C’était un enfant sombre et taciturne. On s’efforçait de le distraire, on l’accablait de jouets et de divertissements qui ne servirent pendant longtemps qu’à l’attrister davantage. Enfin on prit le parti de ne pas contrarier le goût qu’il montrait pour l’étude, et en effet, cette passion satisfaite lui donna plus d’animation; mais cela ne fit que changer sa mélancolie calme et languissante en une exaltation bizarre, mêlée d’accès de chagrin dont les causes étaient impossibles à prévoir et à détourner. Par exemple, lorsqu’il voyait des pauvres, il fondait en larmes, et se dépouillait de toutes ses petites richesses, se reprochant et s’affligeant toujours de ne pouvoir leur donner assez. S’il voyait battre un enfant, ou rudoyer un paysan, il entrait dans de telles indignations, qu’il tombait ou évanoui, ou en convulsion pour des heures entières. Tout cela annonçait un bon naturel et un grand cœur; mais les meilleures qualités poussées à l’excès deviennent des défauts ou des ridicules. La raison ne se développait point dans le jeune Albert en même temps que le sentiment et l’imagination. L’étude de l’histoire le passionnait sans l’éclairer. Il était toujours, en apprenant les crimes et les injustices des hommes, agité d’émotions par trop naïves, comme ce roi barbare qui, en écoutant la lecture de la passion de Notre-Seigneur, s’écriait en brandissant sa lance: “Ah! si j’avais été là avec mes hommes d’armes, de telles choses ne seraient pas arrivées! j’aurais haché ces méchants Juifs en mille pièces!”

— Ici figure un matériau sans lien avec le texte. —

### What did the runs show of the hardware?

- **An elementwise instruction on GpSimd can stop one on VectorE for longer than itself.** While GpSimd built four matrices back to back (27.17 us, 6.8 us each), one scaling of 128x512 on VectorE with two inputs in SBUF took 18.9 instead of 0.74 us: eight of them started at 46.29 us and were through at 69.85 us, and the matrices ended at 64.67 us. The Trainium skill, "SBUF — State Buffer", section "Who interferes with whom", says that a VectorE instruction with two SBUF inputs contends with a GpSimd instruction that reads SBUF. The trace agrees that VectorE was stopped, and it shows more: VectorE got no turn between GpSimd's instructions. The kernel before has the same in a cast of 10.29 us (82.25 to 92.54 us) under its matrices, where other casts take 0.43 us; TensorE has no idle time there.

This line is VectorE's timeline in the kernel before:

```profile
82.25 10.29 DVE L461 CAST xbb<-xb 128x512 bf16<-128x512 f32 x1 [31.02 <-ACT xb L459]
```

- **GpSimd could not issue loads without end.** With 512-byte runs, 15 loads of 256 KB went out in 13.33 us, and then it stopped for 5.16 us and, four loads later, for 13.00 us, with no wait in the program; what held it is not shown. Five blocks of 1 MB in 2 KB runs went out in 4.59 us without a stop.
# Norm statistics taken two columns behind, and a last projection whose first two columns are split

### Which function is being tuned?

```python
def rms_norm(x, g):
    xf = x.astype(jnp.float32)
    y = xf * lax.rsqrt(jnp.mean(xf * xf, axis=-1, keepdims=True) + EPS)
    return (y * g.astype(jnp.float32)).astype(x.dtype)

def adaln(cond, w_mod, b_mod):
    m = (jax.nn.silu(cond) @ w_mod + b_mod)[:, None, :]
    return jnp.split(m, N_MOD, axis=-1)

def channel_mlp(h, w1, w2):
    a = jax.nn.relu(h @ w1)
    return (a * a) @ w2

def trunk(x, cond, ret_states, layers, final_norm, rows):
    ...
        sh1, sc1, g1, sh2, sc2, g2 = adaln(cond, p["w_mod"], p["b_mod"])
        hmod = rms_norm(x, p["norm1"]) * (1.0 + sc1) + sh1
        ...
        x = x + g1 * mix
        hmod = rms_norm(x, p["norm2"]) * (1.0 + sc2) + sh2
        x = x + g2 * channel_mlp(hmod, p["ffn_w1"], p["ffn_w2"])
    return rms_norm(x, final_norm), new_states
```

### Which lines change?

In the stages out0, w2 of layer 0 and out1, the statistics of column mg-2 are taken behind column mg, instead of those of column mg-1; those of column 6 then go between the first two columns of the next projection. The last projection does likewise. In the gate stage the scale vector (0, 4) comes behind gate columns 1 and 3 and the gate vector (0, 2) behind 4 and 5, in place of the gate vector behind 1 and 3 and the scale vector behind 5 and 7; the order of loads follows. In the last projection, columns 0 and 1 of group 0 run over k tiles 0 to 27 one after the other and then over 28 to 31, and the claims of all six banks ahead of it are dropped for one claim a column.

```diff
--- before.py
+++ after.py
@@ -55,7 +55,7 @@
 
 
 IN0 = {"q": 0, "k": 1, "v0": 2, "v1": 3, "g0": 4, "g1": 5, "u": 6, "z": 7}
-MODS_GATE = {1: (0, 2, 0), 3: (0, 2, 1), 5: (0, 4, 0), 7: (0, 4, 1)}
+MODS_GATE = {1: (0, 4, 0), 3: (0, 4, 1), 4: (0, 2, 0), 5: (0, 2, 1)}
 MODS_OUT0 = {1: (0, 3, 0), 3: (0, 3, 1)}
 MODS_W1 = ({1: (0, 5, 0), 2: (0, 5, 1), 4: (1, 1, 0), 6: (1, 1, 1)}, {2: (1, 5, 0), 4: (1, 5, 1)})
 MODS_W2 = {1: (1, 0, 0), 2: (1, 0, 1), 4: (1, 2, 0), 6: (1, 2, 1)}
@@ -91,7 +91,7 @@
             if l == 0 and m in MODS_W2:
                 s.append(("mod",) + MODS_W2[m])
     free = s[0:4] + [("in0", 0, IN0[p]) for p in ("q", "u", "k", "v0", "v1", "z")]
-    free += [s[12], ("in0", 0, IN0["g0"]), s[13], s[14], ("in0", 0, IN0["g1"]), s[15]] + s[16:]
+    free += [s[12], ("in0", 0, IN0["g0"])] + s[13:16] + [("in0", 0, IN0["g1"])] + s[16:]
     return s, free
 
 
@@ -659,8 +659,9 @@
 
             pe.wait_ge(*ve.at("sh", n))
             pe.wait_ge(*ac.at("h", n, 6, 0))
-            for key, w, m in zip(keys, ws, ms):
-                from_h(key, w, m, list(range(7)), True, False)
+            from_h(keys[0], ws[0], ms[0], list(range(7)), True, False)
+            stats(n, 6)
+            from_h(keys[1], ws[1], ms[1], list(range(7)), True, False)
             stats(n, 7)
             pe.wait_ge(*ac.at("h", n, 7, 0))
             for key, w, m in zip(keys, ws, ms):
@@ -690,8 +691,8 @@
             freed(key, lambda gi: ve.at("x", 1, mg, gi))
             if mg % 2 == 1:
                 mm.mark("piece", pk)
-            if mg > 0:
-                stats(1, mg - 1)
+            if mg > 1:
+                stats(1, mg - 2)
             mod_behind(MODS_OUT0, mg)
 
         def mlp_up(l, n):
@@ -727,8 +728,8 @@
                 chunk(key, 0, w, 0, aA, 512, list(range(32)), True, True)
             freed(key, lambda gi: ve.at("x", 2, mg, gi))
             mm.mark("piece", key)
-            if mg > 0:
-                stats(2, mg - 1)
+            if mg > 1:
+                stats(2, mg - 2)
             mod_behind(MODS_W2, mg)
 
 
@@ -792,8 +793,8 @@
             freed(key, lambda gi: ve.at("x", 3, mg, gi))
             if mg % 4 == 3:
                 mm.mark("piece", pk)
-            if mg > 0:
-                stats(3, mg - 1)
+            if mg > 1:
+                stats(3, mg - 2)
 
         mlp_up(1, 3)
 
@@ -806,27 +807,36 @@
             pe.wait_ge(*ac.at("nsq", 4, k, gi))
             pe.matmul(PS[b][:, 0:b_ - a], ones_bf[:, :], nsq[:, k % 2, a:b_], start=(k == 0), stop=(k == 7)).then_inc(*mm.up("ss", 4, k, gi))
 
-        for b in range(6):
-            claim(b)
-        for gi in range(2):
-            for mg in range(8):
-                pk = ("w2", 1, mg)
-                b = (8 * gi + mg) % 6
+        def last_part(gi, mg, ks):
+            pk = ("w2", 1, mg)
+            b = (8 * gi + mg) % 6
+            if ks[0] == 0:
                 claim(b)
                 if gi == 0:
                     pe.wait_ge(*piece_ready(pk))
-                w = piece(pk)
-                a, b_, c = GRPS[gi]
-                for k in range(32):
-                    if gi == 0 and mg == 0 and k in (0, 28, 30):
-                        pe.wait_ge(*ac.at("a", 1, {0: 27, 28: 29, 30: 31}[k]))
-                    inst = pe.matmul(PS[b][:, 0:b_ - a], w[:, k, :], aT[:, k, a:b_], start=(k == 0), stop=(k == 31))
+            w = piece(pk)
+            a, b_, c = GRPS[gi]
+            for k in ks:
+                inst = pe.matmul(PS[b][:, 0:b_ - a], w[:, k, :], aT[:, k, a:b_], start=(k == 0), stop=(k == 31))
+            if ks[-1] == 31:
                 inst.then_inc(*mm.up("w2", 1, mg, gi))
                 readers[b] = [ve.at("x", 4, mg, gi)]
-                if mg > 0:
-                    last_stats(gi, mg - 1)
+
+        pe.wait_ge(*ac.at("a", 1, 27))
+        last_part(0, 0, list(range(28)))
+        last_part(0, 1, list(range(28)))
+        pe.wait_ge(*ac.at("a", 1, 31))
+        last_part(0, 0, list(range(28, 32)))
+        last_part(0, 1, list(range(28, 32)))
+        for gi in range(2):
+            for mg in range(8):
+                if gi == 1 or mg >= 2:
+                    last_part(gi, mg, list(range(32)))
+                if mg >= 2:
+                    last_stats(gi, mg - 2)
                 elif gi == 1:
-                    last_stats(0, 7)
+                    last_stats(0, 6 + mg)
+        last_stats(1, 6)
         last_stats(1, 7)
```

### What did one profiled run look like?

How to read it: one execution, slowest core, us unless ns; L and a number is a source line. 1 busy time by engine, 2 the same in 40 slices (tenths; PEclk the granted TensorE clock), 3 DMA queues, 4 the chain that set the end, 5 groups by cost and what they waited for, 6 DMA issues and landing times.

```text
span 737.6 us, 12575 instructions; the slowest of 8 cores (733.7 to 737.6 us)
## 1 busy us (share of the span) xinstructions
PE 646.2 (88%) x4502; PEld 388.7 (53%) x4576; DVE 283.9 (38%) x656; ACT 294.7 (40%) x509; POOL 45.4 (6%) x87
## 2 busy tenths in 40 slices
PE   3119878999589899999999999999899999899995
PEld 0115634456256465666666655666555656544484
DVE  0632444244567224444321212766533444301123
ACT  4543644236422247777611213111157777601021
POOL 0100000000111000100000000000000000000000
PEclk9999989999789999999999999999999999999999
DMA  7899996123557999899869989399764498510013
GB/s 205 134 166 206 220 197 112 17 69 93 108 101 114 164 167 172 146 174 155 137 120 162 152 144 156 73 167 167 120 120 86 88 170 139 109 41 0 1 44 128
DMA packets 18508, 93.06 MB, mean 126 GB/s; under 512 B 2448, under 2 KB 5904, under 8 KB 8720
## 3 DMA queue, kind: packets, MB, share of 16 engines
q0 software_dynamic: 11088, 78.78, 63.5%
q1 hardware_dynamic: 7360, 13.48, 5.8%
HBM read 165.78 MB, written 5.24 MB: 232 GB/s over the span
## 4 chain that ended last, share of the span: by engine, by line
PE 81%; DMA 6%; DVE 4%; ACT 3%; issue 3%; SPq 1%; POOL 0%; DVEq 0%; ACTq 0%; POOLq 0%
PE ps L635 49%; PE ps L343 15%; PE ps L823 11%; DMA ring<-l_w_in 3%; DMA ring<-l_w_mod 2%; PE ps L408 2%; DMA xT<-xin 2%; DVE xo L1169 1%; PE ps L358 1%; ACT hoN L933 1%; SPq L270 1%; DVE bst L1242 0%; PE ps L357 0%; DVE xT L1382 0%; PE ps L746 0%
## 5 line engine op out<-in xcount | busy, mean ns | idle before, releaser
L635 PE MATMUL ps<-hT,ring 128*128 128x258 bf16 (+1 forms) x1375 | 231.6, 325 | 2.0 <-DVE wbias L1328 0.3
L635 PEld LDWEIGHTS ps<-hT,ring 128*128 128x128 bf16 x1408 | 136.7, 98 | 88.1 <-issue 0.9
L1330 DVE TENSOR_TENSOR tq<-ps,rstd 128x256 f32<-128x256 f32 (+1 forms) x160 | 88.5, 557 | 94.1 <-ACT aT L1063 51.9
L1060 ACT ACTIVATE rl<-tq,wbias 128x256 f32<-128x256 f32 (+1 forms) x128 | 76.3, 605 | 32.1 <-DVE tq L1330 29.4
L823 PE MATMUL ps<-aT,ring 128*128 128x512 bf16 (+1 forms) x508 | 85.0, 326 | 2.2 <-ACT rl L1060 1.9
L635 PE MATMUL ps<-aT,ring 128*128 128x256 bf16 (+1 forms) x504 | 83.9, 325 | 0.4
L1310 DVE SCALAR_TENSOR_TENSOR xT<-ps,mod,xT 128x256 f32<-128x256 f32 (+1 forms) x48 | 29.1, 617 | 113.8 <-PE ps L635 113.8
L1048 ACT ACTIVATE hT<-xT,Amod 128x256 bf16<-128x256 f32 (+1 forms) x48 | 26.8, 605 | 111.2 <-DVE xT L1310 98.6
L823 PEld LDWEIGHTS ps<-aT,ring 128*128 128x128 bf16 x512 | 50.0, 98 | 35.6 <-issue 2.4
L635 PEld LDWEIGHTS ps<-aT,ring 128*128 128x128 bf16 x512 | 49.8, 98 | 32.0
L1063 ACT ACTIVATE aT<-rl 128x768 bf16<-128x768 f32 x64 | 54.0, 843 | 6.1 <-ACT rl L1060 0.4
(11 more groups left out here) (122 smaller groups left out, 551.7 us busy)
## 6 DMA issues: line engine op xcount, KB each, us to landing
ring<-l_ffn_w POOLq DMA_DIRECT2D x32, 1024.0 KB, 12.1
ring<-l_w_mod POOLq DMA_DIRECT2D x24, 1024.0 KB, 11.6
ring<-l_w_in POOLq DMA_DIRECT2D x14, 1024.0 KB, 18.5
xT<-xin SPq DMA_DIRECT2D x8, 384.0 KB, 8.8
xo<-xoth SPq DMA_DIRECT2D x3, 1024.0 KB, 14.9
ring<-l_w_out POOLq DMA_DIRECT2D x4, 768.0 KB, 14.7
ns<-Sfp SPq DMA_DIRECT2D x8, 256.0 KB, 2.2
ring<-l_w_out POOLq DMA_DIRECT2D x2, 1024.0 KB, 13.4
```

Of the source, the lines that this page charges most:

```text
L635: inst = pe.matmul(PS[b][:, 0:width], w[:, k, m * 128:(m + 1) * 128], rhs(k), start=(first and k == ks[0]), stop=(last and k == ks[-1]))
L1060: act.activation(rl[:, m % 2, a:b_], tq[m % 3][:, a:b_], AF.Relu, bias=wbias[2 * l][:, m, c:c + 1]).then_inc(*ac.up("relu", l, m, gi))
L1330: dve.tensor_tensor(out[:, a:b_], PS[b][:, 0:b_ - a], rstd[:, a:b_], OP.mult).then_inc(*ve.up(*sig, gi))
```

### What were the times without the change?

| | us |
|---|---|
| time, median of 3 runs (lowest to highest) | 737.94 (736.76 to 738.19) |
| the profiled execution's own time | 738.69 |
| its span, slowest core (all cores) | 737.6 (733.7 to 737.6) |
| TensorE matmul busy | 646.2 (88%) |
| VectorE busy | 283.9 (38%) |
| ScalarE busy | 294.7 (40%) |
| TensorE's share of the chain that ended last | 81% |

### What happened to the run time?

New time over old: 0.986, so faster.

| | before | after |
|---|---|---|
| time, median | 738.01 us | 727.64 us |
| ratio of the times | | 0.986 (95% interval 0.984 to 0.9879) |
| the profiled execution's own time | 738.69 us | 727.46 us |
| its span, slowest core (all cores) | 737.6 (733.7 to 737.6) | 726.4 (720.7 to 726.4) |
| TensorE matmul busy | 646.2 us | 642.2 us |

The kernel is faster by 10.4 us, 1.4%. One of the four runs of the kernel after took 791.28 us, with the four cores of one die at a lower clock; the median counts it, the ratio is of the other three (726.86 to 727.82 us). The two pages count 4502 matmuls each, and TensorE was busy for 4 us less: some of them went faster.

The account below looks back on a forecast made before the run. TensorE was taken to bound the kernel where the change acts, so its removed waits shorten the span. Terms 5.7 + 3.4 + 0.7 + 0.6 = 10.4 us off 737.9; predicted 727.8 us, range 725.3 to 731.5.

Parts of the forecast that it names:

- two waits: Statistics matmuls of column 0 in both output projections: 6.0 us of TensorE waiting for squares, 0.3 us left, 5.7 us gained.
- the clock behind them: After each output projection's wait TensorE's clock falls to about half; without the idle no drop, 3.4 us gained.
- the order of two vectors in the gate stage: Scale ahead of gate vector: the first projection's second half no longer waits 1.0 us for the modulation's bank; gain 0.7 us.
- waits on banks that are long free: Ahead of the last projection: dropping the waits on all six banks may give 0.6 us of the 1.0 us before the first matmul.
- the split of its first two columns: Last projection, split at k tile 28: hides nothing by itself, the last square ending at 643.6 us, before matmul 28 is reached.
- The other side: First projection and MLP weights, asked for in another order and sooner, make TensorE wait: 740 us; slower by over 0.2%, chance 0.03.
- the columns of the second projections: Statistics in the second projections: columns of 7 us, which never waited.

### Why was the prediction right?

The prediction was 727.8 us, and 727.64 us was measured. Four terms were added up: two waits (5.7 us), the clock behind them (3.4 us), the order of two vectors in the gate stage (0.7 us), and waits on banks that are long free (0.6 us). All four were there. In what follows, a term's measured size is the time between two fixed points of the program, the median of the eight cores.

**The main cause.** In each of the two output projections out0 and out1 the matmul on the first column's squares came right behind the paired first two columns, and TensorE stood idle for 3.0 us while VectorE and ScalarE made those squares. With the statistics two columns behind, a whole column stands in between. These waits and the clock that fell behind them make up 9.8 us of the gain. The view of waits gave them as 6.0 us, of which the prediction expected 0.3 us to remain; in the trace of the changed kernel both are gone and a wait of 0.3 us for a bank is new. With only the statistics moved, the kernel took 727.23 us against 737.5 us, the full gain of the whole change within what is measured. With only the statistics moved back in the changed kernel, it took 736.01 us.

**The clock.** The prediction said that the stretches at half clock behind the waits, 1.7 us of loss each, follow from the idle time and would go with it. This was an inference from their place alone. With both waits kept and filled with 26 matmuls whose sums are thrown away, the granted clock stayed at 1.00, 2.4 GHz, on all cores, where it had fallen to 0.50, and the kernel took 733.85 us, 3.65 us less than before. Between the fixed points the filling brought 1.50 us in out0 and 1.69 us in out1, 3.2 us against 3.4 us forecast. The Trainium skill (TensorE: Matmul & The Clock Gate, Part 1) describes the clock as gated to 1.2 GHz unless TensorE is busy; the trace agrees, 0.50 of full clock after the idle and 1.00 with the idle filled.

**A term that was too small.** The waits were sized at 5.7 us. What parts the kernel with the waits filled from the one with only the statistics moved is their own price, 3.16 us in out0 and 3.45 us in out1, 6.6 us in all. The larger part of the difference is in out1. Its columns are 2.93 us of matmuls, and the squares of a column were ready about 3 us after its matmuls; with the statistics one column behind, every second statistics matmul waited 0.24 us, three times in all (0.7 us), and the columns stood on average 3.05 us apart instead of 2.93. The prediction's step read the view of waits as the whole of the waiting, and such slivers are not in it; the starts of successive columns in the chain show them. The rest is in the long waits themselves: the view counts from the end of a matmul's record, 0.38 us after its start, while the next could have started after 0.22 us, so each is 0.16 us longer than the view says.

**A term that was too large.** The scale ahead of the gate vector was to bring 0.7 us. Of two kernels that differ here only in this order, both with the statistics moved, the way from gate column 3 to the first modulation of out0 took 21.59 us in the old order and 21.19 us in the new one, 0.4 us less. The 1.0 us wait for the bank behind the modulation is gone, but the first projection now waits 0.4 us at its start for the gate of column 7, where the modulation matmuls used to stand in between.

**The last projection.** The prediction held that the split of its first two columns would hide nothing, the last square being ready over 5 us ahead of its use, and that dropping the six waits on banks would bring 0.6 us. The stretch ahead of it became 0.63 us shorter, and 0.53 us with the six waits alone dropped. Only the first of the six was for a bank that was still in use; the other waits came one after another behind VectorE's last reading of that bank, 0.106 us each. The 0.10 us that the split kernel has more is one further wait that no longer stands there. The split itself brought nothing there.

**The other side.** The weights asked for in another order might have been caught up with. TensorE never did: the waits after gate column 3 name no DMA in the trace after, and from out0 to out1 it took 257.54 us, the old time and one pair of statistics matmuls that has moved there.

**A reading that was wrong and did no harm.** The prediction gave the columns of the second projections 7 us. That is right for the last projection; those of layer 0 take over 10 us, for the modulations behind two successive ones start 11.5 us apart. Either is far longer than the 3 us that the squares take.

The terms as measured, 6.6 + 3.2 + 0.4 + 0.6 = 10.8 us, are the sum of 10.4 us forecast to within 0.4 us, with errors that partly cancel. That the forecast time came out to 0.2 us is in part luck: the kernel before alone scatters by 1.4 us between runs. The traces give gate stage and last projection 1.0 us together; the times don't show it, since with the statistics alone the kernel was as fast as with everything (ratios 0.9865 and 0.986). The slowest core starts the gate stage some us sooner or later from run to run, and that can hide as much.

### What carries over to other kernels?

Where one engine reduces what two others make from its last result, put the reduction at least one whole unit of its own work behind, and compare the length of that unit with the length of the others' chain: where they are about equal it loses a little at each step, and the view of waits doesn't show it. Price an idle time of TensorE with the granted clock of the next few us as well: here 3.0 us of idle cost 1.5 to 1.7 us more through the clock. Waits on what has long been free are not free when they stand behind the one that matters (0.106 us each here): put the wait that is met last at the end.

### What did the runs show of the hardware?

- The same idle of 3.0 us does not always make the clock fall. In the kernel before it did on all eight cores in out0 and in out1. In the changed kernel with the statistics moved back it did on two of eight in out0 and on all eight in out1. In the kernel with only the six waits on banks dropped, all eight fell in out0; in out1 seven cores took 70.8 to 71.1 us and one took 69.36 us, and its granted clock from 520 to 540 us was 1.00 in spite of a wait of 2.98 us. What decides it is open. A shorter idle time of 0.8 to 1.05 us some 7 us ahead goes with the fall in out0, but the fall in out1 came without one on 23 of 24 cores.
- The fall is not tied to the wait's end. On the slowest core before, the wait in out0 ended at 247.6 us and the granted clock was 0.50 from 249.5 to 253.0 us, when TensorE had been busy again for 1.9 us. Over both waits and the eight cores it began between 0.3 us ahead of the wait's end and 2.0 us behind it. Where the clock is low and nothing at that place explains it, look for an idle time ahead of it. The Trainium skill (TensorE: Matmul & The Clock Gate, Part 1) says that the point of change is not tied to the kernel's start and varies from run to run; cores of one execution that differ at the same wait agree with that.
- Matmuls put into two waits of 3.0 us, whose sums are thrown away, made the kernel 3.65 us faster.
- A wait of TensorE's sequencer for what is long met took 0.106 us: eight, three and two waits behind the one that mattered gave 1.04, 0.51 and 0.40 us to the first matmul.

Albert ne pouvait pas accepter les hommes pour ce qu’ils ont été et pour ce qu’ils sont encore. Il trouvait le ciel injuste de ne les avoir pas créés tous bons et compatissants comme lui; et à force de tendresse et de vertu, il ne s’apercevait pas qu’il devenait impie et misanthrope. Il ne comprenait que ce qu’il éprouvait, et, à dix-huit ans, il était aussi incapable de vivre avec les hommes et de jouer dans la société le rôle que sa position exigeait, que s’il n’eût eu que six mois. Si quelqu’un émettait devant lui une de ces pensées d’égoïsme dont notre pauvre monde fourmille et sans lequel il n’existerait pas, sans se soucier de la qualité de cette personne, ni des égards que sa famille pouvait lui devoir, il lui montrait sur-le-champ un éloignement invincible, et rien ne l’eût décidé à lui faire le moindre accueil. Il faisait sa société des êtres les plus vulgaires et les plus disgraciés de la fortune et même de la nature. Dans les jeux de son enfance, il ne se plaisait qu’avec les enfants des pauvres, et surtout avec ceux dont la stupidité ou les infirmités n’eussent inspiré à tout autre que l’ennui et le dégoût. Il n’a pas perdu ce singulier penchant, et vous ne serez pas longtemps ici sans en avoir la preuve.
Comme, au milieu de ces bizarreries, il montrait beaucoup d’esprit, de mémoire et d’aptitude pour les beaux-arts, son père et sa bonne tante Wenceslawa, qui l’élevaient avec amour, n’avaient point sujet de rougir de lui dans le monde. On attribuait ses ingénuités à un peu de sauvagerie, contractée dans les habitudes de la campagne; et lorsqu’il était disposé à les pousser trop loin, on avait soin de le cacher, sous quelque prétexte, aux personnes qui auraient pu s’en offenser. Mais, malgré ses admirables qualités et ses heureuses dispositions, le comte et la chanoinesse voyaient avec effroi cette nature indépendante et insensible à beaucoup d’égards, se refuser de plus en plus aux lois de la bienséance et aux usages du monde.
– Mais jusqu’ici, interrompit Consuelo je ne vois rien qui prouve cette déraison dont vous parlez.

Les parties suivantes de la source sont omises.